-------- Given data

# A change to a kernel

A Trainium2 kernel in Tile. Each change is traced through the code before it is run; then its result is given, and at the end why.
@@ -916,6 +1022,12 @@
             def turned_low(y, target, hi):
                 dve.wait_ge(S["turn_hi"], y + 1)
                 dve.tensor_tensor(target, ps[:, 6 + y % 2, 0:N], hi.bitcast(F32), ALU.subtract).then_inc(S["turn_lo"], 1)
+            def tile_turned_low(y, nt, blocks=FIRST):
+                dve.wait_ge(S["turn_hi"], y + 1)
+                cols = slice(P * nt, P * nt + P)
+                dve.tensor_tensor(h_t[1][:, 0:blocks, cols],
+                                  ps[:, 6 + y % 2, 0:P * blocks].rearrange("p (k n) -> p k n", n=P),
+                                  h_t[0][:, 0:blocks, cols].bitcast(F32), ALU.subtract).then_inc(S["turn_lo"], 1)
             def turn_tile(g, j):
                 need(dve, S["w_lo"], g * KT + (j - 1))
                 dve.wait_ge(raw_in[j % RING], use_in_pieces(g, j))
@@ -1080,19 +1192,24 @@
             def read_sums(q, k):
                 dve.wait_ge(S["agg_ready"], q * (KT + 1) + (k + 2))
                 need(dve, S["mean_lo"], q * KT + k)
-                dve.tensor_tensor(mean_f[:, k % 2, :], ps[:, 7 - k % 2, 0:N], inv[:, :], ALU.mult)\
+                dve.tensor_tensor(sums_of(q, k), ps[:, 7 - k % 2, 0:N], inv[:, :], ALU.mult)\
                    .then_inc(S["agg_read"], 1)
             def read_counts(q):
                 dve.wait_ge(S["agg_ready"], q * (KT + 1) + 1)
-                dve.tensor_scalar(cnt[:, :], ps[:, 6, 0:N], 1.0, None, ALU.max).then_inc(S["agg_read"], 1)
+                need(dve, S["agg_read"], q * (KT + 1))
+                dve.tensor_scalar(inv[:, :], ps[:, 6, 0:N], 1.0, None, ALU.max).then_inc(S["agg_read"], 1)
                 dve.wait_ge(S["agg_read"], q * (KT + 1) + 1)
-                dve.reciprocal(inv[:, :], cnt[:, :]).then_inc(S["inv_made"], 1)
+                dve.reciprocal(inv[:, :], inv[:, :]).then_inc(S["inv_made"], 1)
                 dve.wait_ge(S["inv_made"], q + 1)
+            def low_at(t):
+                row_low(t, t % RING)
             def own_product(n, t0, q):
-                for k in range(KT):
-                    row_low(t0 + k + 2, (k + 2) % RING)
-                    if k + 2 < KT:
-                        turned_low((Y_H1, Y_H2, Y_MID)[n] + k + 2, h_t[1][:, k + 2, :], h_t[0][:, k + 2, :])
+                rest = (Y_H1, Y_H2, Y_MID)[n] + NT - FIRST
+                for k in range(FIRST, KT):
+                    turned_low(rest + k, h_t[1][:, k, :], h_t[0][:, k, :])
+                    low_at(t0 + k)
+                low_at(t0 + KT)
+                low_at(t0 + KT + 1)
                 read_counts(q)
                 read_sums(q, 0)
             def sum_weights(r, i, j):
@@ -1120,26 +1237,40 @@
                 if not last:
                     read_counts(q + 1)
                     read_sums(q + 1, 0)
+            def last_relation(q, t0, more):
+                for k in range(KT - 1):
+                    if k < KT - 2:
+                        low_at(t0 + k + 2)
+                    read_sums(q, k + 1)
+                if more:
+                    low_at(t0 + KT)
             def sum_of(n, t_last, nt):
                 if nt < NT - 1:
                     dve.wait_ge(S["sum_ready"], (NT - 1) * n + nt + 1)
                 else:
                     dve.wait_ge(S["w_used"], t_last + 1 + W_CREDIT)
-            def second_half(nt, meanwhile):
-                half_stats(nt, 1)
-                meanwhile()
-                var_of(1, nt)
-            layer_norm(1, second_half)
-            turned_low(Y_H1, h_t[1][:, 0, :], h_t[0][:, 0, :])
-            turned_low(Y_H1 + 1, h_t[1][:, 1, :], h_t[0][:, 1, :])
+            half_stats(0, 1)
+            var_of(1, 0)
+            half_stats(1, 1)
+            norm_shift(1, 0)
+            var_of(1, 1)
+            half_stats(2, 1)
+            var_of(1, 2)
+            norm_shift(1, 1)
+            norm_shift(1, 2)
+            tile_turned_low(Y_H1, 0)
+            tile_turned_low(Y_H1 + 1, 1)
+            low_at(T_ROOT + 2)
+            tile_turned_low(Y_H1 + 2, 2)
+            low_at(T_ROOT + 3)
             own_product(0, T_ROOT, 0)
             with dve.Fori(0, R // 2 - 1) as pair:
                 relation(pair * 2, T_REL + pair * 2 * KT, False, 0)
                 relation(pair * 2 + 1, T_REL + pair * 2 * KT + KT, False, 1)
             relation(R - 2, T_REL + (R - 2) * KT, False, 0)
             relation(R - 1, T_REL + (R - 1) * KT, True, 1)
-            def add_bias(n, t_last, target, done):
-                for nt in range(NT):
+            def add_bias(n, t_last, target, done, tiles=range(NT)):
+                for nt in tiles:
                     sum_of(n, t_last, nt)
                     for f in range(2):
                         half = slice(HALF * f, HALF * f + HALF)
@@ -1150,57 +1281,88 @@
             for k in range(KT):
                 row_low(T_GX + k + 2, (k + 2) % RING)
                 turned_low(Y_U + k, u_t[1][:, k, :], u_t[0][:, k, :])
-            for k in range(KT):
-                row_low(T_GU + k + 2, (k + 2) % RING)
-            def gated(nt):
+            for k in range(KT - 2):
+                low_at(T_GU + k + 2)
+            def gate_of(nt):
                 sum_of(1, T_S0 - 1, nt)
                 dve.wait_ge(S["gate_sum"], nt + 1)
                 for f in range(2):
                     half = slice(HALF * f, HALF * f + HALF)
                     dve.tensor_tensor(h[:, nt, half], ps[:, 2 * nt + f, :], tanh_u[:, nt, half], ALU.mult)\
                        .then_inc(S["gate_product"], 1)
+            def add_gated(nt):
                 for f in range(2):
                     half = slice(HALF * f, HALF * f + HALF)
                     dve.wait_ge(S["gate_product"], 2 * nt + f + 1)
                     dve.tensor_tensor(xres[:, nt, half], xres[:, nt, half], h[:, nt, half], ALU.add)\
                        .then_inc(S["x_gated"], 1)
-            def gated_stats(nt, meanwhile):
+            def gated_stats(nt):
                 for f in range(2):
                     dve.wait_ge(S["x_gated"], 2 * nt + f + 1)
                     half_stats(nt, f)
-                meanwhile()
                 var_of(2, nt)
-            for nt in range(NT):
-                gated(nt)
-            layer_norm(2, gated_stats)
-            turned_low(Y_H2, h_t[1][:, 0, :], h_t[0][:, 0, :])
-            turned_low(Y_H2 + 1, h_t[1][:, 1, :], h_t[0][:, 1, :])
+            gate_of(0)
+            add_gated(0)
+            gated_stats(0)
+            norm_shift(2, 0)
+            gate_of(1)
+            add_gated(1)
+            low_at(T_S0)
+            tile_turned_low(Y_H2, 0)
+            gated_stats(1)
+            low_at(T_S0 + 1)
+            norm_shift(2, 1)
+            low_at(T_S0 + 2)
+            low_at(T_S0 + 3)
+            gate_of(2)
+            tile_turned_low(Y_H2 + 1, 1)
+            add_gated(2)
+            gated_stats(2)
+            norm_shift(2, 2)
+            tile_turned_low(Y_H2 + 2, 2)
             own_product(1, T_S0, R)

----------------
-------- Given data

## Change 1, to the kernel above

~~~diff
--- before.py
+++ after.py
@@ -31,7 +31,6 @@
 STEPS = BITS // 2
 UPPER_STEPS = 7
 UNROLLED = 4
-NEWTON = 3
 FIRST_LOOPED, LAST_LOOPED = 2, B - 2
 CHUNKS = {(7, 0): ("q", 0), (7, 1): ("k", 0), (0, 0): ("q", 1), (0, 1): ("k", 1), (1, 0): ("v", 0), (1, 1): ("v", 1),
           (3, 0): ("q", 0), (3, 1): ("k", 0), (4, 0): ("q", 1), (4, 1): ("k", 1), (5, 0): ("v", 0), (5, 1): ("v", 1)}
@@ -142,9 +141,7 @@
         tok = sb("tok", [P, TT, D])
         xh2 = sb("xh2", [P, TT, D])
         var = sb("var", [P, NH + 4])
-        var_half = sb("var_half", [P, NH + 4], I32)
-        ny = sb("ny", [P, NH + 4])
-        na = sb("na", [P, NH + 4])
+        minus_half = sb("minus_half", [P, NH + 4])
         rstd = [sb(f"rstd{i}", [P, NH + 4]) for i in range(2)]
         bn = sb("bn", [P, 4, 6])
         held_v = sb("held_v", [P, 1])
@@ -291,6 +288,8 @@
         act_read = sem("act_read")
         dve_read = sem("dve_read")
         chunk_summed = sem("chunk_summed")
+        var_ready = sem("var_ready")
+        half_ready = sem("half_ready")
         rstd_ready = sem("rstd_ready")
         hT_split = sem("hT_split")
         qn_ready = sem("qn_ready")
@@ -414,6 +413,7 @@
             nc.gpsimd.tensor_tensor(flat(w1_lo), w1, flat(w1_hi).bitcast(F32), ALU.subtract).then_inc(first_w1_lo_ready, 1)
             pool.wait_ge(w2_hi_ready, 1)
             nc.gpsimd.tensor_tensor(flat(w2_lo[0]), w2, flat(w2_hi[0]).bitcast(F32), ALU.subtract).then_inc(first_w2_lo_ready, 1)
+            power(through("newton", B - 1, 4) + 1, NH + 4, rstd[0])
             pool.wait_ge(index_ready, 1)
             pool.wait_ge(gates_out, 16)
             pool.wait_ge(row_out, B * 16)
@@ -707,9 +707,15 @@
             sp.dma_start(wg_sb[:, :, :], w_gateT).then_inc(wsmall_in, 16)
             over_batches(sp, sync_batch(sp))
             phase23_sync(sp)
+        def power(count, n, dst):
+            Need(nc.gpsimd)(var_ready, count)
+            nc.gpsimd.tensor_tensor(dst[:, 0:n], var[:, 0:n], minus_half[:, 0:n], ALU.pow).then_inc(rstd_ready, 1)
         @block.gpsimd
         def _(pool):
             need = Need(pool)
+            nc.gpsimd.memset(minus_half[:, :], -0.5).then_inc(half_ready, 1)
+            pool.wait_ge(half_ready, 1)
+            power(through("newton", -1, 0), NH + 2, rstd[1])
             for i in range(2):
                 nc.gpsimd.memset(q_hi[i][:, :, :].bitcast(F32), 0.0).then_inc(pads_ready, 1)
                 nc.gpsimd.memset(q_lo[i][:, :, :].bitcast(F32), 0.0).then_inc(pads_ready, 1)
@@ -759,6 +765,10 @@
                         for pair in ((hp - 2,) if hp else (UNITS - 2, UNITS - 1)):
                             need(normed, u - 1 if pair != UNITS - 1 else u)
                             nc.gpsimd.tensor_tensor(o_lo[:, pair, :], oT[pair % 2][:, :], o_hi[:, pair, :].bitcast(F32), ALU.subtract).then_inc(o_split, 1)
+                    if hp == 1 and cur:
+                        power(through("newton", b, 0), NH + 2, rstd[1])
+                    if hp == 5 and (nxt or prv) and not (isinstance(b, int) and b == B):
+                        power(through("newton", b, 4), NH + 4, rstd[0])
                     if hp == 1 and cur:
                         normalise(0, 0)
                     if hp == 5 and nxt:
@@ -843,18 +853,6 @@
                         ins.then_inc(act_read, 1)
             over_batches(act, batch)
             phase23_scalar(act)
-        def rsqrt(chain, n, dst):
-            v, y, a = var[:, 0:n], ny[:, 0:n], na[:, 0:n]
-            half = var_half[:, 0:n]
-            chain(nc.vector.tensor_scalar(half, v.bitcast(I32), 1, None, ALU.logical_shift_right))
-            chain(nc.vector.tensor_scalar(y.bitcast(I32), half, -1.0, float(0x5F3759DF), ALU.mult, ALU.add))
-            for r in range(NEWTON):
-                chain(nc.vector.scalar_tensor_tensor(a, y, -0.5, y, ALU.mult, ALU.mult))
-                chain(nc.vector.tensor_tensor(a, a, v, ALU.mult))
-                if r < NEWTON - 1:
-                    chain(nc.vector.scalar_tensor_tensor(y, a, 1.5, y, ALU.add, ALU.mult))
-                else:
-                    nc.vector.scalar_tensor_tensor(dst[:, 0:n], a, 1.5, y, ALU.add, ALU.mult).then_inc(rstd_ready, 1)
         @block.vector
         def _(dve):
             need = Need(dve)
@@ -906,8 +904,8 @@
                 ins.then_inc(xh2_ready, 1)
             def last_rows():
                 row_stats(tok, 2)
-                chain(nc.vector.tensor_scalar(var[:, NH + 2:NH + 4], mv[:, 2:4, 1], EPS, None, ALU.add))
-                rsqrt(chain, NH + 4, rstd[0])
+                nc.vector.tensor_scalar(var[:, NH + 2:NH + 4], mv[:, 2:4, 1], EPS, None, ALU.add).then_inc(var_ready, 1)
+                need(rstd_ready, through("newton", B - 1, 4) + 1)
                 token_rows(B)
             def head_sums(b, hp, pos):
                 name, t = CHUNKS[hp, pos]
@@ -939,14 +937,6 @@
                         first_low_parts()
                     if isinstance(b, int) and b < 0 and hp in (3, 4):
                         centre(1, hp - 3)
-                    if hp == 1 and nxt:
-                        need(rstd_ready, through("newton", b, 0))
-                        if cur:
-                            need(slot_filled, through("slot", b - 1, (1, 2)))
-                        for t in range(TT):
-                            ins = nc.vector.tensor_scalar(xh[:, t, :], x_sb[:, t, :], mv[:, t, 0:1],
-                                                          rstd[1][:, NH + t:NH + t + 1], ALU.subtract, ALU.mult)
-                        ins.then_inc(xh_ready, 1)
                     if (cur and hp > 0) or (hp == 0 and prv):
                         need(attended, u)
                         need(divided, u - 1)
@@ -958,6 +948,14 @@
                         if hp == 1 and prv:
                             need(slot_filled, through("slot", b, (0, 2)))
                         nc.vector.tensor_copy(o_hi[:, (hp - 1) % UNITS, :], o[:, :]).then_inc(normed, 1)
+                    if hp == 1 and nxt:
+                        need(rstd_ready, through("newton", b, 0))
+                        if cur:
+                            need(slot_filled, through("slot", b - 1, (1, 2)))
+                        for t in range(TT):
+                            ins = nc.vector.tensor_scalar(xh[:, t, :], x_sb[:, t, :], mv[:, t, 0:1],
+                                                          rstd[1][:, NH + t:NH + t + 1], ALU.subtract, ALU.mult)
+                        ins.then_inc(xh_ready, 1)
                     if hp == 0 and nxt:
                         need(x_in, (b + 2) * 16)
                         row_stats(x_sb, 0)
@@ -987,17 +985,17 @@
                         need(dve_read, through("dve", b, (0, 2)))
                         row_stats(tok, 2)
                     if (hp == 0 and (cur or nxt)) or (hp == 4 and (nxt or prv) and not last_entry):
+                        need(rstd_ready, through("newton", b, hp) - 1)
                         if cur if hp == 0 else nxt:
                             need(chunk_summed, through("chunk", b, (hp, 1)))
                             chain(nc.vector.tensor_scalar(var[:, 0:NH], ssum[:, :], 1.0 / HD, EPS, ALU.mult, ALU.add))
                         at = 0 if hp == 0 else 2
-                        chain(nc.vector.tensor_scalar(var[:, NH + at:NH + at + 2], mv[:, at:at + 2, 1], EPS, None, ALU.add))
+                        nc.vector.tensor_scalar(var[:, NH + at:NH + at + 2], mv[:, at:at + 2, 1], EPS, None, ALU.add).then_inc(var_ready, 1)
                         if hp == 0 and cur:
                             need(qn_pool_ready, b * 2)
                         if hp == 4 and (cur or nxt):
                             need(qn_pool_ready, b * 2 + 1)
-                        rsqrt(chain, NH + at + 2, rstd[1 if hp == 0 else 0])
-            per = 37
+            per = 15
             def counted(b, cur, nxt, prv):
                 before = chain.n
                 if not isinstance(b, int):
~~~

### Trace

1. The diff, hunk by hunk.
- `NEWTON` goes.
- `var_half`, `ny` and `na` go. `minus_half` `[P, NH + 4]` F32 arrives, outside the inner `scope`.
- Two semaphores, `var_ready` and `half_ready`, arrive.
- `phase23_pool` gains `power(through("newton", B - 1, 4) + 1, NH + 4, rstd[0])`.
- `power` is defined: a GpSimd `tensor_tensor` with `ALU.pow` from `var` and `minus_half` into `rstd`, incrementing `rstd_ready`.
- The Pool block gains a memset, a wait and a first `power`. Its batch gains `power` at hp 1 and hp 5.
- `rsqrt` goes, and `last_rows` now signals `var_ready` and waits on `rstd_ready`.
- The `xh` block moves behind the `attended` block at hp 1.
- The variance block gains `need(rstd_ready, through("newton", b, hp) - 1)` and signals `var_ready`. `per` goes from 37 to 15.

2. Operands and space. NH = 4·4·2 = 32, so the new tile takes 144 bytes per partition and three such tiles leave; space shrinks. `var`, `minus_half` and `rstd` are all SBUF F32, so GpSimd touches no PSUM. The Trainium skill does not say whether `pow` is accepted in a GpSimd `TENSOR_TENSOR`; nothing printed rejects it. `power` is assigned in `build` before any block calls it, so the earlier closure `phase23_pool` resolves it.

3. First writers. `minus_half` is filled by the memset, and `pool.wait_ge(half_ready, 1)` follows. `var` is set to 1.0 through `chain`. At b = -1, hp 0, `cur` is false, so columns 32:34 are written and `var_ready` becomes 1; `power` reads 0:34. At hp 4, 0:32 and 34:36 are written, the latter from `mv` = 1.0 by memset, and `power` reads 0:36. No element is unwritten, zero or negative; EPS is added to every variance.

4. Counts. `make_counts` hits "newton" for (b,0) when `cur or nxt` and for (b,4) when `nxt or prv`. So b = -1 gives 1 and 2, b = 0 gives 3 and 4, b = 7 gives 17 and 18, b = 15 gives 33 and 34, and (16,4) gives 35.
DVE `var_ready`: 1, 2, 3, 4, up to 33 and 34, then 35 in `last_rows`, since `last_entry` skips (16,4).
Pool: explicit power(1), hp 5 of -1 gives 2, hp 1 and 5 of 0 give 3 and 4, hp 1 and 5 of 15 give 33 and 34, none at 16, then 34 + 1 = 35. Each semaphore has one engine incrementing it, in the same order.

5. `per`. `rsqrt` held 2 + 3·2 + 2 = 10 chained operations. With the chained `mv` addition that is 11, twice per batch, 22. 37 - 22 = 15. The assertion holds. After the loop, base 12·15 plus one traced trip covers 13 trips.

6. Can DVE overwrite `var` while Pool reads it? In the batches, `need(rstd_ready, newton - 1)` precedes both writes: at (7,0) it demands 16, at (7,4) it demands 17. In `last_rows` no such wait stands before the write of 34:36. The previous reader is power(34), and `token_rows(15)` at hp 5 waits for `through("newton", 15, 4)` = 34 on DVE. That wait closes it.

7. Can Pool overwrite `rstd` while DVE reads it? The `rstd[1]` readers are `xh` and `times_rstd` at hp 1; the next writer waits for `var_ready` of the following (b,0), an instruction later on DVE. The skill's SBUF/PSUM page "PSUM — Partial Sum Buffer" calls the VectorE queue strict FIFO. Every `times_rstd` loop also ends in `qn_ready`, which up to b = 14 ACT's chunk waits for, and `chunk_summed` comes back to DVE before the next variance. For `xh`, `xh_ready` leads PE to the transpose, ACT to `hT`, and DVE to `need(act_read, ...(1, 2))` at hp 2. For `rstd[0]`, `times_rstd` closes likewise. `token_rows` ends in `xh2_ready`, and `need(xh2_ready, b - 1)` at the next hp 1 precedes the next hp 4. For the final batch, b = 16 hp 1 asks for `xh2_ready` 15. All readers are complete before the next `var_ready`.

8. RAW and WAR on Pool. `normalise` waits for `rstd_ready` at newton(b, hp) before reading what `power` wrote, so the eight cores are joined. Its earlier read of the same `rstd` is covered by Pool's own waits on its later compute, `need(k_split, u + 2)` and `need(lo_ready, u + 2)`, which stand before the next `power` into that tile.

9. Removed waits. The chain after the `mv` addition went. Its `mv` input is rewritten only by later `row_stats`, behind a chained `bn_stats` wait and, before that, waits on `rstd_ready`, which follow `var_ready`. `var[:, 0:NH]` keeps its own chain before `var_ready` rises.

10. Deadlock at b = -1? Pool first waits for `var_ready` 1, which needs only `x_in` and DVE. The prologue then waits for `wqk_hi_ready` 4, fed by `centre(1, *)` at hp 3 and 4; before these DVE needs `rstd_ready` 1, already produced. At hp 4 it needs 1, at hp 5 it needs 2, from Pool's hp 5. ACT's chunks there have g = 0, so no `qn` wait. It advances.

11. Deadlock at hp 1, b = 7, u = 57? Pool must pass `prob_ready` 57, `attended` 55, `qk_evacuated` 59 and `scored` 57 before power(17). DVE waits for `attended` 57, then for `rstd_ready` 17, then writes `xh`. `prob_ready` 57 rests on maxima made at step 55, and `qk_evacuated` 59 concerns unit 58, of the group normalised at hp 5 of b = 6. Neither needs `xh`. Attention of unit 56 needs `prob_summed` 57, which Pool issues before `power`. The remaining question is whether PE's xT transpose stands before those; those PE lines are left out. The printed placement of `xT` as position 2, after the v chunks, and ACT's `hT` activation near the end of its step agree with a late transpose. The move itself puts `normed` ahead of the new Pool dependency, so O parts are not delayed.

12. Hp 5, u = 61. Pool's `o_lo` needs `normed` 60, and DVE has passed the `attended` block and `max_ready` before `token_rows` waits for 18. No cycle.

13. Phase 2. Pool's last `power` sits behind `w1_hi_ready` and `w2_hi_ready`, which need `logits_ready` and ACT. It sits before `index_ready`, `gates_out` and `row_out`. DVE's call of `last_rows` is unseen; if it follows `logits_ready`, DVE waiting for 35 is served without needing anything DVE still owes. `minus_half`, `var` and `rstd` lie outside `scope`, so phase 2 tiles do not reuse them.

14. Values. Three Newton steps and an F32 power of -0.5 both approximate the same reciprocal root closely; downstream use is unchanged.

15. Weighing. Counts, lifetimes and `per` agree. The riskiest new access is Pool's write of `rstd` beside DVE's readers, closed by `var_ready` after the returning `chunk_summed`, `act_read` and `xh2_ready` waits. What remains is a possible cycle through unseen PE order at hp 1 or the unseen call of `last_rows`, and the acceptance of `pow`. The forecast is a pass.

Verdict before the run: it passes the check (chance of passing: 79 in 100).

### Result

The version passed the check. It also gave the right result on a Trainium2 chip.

----------------

→ **What you should do**
Could you restate word for word the lines above from the one containing "low_at(T_ROOT + 3)" through the one containing "relation(pair * 2 +", both included, and nothing else?

→ **Output**
+            low_at(T_ROOT + 3)
             own_product(0, T_ROOT, 0)
             with dve.Fori(0, R // 2 - 1) as pair:
                 relation(pair * 2, T_REL + pair * 2 * KT, False, 0)
                 relation(pair * 2 + 1, T_REL + pair * 2 * KT + KT, False, 1)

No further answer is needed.